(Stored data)
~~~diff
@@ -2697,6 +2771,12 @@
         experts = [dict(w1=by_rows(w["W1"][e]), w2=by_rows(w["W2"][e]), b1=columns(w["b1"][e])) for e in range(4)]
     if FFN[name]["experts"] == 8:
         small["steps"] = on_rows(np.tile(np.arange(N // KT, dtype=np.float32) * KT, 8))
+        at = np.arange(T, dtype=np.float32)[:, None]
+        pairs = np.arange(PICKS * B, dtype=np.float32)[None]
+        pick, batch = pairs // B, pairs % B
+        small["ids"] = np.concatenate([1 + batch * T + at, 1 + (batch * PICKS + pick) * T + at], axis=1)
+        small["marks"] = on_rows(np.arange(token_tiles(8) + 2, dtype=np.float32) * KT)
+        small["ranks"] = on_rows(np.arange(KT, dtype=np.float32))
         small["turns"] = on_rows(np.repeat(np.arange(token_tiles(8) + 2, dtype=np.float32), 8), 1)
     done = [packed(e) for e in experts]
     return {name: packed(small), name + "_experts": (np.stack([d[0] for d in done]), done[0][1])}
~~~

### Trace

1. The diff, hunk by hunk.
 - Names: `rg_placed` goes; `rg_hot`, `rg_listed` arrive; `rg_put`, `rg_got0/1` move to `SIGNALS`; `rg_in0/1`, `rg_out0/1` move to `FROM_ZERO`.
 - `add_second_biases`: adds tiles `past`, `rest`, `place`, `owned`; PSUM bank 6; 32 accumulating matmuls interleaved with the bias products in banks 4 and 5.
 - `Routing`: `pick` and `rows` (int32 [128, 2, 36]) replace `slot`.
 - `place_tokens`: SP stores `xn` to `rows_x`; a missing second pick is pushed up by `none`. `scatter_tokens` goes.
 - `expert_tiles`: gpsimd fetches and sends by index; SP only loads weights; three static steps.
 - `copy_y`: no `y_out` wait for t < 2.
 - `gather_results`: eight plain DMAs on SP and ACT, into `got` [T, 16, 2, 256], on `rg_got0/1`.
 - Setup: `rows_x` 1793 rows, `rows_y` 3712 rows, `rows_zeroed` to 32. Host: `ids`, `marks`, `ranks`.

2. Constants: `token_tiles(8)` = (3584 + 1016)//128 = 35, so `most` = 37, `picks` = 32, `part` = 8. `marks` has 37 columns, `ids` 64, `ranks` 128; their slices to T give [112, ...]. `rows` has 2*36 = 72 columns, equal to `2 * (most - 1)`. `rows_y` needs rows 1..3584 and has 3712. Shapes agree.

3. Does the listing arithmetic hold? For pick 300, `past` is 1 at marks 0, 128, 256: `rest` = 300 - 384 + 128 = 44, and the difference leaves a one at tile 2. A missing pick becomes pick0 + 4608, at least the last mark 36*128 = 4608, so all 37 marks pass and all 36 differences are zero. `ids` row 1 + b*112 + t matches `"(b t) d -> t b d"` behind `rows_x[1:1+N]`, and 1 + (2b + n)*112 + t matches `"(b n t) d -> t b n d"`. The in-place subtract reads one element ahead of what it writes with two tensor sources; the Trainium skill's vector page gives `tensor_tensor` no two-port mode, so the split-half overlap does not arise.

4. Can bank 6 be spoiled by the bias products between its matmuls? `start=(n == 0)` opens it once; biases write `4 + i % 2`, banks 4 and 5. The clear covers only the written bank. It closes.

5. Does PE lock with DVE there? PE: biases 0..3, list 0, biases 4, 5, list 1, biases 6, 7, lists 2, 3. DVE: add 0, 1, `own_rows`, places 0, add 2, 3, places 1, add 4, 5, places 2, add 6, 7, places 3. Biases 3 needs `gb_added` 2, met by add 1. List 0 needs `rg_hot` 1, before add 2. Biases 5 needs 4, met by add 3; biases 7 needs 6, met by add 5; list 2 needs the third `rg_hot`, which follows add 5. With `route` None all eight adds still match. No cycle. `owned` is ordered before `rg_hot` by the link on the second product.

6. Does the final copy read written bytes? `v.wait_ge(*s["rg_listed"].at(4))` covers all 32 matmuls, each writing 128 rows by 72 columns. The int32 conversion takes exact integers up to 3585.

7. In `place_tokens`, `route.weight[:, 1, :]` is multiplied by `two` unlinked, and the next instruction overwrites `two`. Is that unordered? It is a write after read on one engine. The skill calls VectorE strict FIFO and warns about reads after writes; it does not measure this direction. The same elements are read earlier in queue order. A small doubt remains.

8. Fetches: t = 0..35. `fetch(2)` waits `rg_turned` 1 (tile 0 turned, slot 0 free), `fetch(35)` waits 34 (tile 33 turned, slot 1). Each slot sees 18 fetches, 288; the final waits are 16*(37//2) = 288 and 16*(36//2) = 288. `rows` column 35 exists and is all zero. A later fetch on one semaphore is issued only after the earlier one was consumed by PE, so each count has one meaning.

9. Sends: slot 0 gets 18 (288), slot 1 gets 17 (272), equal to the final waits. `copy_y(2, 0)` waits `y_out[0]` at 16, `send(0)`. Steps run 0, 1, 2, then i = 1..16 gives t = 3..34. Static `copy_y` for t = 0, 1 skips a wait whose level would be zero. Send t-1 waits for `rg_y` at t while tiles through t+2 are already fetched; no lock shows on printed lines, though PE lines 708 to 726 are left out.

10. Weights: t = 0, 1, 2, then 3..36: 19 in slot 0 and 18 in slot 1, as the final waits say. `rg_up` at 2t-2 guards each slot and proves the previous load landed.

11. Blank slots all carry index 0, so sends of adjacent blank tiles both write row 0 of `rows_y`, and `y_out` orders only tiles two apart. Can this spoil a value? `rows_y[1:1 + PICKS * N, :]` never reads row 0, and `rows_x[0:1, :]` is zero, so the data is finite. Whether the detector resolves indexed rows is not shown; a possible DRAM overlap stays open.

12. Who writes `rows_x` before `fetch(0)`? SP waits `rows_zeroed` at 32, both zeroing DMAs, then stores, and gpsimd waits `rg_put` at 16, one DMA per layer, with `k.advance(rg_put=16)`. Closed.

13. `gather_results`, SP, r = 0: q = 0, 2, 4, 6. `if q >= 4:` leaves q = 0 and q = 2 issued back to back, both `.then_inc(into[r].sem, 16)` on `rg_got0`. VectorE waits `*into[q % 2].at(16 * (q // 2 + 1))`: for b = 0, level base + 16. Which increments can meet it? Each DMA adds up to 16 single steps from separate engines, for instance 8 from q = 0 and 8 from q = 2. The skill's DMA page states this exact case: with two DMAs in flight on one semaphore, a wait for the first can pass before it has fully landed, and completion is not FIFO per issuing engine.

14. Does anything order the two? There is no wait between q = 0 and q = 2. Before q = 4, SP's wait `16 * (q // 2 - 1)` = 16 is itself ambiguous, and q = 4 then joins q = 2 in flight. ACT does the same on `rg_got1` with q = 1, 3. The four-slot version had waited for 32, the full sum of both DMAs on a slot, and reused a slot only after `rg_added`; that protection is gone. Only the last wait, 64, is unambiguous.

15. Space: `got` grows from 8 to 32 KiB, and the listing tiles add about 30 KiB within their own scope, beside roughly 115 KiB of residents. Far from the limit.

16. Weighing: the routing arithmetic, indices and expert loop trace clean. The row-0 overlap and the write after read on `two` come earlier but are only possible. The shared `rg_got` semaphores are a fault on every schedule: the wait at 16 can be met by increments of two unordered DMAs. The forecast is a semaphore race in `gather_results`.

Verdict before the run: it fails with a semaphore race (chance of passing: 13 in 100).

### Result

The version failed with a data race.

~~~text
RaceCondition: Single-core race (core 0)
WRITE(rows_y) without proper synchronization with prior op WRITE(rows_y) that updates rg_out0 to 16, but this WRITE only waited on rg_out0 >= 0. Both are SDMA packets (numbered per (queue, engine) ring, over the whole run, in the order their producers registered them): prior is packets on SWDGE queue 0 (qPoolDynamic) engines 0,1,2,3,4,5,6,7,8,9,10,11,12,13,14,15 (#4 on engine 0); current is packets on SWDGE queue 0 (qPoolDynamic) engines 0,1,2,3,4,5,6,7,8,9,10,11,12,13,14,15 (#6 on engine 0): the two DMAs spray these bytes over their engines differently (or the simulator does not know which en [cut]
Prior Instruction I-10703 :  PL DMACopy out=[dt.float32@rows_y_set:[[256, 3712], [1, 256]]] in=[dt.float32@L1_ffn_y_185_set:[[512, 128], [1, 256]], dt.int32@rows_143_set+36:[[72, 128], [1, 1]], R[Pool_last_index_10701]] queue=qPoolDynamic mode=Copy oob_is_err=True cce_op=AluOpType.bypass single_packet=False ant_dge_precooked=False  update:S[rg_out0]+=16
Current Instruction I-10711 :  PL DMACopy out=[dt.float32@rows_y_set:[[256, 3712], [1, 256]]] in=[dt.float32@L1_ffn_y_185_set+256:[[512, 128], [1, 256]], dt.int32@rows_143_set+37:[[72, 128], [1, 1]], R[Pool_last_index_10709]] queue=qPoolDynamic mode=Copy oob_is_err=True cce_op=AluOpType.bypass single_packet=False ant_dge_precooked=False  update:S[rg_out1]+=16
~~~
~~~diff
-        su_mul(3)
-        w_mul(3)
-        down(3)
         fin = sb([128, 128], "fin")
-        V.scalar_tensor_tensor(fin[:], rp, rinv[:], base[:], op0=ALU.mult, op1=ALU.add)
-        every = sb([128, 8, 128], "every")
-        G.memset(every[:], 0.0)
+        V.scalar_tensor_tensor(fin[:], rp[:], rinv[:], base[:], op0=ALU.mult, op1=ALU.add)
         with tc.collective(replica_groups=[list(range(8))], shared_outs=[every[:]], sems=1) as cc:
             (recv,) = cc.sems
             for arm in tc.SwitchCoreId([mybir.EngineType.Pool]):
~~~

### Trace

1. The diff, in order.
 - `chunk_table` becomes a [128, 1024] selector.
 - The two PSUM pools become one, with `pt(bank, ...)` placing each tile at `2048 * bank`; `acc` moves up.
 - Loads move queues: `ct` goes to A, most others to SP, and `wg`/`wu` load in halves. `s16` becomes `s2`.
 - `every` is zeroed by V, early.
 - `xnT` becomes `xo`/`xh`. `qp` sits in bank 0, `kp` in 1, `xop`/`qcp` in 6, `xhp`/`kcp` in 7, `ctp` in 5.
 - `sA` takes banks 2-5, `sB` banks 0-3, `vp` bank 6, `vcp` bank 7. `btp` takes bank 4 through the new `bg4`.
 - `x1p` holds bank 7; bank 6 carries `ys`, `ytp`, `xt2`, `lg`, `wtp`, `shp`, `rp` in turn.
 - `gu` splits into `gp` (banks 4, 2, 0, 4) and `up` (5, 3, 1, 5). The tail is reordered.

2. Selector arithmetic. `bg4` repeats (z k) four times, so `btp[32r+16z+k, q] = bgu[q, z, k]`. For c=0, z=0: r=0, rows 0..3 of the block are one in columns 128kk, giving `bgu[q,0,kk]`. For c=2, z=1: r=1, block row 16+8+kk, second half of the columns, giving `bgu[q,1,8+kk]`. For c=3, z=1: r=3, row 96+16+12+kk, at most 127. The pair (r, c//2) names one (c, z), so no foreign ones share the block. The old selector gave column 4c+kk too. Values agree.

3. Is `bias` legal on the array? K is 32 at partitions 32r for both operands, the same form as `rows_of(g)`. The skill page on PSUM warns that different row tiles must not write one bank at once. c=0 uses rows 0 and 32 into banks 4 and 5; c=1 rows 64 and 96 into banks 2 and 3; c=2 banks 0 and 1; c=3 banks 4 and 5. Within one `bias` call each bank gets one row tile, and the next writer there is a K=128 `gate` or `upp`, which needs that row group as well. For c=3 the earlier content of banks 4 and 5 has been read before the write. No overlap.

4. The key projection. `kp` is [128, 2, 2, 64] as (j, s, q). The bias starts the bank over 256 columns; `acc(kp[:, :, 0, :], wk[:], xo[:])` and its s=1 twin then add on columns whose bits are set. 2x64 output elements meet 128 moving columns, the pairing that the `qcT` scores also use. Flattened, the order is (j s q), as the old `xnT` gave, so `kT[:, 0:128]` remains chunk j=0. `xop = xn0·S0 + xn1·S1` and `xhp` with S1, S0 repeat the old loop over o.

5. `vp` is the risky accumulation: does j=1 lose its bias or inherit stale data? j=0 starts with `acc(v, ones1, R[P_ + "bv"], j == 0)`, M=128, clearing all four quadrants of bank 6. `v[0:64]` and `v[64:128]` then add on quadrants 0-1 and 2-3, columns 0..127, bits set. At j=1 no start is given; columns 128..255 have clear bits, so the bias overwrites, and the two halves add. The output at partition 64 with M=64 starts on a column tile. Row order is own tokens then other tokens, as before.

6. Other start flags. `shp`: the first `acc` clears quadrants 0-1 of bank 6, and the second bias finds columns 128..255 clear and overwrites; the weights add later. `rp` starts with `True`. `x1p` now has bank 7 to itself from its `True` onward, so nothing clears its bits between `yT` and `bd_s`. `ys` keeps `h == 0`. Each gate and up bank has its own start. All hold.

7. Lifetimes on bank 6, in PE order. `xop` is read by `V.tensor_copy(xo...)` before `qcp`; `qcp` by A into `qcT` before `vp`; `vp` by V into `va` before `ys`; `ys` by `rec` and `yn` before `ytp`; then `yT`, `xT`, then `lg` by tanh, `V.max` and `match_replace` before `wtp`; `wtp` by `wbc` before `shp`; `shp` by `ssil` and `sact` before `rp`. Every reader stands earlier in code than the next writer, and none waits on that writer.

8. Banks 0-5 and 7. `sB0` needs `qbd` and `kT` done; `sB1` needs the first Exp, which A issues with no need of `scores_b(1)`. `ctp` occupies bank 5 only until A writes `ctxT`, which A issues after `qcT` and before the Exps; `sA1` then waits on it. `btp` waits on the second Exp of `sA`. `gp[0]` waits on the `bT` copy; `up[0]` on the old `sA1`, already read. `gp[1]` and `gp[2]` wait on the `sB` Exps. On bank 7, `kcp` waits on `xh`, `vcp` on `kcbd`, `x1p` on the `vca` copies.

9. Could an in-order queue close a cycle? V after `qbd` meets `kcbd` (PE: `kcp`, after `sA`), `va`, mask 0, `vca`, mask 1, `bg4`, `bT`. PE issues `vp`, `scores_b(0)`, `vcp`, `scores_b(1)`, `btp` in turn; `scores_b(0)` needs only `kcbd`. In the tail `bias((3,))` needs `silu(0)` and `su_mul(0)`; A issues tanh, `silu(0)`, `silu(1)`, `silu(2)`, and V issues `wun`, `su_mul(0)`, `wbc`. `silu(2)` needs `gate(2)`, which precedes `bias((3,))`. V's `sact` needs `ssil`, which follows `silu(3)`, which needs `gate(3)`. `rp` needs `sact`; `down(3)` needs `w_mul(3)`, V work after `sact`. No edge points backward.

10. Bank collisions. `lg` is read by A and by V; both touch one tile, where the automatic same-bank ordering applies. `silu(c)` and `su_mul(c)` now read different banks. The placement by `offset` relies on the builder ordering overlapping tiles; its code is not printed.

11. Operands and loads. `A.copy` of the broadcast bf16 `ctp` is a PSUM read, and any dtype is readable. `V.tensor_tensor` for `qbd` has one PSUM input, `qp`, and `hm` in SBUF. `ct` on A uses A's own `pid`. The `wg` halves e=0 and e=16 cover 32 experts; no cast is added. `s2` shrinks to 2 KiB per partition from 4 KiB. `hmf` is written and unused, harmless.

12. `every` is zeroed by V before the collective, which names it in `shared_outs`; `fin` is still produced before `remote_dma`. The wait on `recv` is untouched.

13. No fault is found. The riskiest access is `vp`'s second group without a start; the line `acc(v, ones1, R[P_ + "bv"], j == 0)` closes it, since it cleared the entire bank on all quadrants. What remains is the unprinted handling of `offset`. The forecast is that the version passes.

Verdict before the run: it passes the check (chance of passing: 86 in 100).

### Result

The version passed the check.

**Problem**:
All lines above between those holding "- The two PSUM" and "takes bank 4", inclusive, must be set down unchanged, and no other line may be included.

**Written solution**:
 - The two PSUM pools become one, with `pt(bank, ...)` placing each tile at `2048 * bank`; `acc` moves up.
 - Loads move queues: `ct` goes to A, most others to SP, and `wg`/`wu` load in halves. `s16` becomes `s2`.
 - `every` is zeroed by V, early.
 - `xnT` becomes `xo`/`xh`. `qp` sits in bank 0, `kp` in 1, `xop`/`qcp` in 6, `xhp`/`kcp` in 7, `ctp` in 5.
 - `sA` takes banks 2-5, `sB` banks 0-3, `vp` bank 6, `vcp` bank 7. `btp` takes bank 4 through the new `bg4`.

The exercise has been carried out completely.